_Work required_
Count every line in the following listing that contains "only", then report that count with nothing added.

_Data provided_
*-*-*

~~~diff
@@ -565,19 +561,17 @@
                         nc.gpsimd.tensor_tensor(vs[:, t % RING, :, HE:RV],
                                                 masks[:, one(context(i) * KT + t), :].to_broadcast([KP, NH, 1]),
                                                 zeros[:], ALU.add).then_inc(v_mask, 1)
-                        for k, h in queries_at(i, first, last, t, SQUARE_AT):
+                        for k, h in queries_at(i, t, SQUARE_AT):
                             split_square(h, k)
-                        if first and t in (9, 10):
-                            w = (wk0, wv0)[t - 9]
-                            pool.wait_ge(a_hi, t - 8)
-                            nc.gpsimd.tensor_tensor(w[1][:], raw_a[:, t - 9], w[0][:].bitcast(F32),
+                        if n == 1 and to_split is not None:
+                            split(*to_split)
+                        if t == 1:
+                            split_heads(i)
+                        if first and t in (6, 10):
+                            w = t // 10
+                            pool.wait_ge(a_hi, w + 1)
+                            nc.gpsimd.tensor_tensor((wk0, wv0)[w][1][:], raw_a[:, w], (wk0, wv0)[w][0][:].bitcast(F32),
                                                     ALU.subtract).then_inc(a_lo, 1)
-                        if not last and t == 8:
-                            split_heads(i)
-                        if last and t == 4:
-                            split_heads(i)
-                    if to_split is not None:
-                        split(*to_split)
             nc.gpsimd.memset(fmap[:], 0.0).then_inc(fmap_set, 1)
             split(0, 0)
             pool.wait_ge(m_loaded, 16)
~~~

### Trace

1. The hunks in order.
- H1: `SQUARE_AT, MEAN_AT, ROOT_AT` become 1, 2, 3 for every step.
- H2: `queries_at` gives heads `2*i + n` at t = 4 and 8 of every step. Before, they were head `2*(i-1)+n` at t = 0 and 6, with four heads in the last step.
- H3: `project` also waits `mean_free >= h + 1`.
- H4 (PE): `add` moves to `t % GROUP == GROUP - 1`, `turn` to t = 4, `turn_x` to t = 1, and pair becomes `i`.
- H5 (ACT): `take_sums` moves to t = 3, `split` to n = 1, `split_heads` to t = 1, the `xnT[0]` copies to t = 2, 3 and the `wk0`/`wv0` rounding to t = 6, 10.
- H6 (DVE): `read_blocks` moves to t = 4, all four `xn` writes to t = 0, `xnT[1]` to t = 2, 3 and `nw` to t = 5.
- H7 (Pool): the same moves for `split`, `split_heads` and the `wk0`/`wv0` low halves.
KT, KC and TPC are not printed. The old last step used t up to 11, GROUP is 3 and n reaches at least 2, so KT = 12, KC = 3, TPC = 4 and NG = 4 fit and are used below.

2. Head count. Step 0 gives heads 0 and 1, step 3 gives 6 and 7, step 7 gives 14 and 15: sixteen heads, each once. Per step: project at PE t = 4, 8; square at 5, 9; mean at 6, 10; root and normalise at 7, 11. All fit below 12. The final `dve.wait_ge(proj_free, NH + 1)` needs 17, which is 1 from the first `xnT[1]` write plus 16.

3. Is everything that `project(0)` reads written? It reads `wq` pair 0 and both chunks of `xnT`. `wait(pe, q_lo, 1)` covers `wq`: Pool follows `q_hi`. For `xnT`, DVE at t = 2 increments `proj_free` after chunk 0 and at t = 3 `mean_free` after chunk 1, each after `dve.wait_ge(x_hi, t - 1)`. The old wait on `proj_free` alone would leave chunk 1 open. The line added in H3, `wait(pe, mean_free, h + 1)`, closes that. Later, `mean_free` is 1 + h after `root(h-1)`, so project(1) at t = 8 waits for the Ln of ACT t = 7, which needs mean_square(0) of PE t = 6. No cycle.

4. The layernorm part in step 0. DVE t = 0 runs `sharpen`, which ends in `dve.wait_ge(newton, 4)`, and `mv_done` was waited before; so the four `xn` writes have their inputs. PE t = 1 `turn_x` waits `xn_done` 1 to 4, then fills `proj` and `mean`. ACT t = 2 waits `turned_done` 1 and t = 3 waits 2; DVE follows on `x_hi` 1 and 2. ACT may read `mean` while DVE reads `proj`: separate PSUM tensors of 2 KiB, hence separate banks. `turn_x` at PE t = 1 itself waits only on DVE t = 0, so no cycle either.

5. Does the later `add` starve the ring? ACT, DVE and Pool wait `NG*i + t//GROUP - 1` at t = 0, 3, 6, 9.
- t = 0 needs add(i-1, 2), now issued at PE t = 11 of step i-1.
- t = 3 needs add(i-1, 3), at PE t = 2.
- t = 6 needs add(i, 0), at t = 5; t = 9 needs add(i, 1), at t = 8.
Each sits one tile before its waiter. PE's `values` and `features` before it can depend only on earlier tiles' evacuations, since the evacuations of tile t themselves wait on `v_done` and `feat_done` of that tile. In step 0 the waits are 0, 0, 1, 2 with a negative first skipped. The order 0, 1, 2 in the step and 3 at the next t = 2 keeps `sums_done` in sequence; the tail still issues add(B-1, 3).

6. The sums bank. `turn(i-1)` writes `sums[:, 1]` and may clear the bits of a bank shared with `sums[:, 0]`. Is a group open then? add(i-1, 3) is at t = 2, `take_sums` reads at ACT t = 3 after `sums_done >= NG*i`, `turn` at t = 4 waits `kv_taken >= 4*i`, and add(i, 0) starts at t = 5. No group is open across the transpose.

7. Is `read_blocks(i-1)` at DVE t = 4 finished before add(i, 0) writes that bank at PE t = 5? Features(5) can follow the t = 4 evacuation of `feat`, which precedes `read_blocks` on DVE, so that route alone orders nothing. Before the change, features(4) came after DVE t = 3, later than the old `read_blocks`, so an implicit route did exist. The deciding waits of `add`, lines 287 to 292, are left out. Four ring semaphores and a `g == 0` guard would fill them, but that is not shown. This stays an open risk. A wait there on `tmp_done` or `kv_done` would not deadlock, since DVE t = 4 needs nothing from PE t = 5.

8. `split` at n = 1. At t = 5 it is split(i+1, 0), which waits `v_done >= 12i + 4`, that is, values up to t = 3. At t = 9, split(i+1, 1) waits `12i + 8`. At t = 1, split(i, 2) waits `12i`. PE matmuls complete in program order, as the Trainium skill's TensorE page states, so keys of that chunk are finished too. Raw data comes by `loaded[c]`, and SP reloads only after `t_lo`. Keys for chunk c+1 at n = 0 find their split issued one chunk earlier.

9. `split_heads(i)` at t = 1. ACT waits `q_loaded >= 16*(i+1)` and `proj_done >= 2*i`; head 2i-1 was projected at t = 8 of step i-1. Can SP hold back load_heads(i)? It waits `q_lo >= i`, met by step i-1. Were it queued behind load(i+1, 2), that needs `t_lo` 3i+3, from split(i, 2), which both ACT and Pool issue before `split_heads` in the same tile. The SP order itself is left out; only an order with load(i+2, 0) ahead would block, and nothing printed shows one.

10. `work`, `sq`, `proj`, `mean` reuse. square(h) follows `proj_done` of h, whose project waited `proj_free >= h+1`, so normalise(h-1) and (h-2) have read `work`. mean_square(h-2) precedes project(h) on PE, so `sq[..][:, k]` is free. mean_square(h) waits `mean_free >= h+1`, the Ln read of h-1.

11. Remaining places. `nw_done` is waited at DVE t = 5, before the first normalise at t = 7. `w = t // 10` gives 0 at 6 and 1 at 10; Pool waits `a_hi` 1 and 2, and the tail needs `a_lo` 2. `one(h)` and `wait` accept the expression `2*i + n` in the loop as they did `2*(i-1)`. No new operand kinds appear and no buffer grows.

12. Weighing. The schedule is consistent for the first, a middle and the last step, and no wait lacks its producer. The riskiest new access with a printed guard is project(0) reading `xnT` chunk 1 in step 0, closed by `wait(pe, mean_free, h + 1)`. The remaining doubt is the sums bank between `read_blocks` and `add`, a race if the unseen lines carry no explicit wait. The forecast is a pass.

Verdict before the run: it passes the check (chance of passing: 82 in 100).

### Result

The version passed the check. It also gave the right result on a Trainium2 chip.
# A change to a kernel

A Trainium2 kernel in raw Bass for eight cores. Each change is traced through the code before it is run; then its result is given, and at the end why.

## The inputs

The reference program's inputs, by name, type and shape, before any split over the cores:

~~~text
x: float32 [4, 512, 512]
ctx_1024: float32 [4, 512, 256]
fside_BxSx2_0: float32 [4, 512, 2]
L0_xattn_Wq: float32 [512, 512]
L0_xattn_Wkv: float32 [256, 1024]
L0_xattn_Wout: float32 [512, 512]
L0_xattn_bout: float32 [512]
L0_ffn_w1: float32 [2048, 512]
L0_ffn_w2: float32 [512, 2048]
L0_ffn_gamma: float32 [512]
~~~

*-*-*

_Result of the task_
4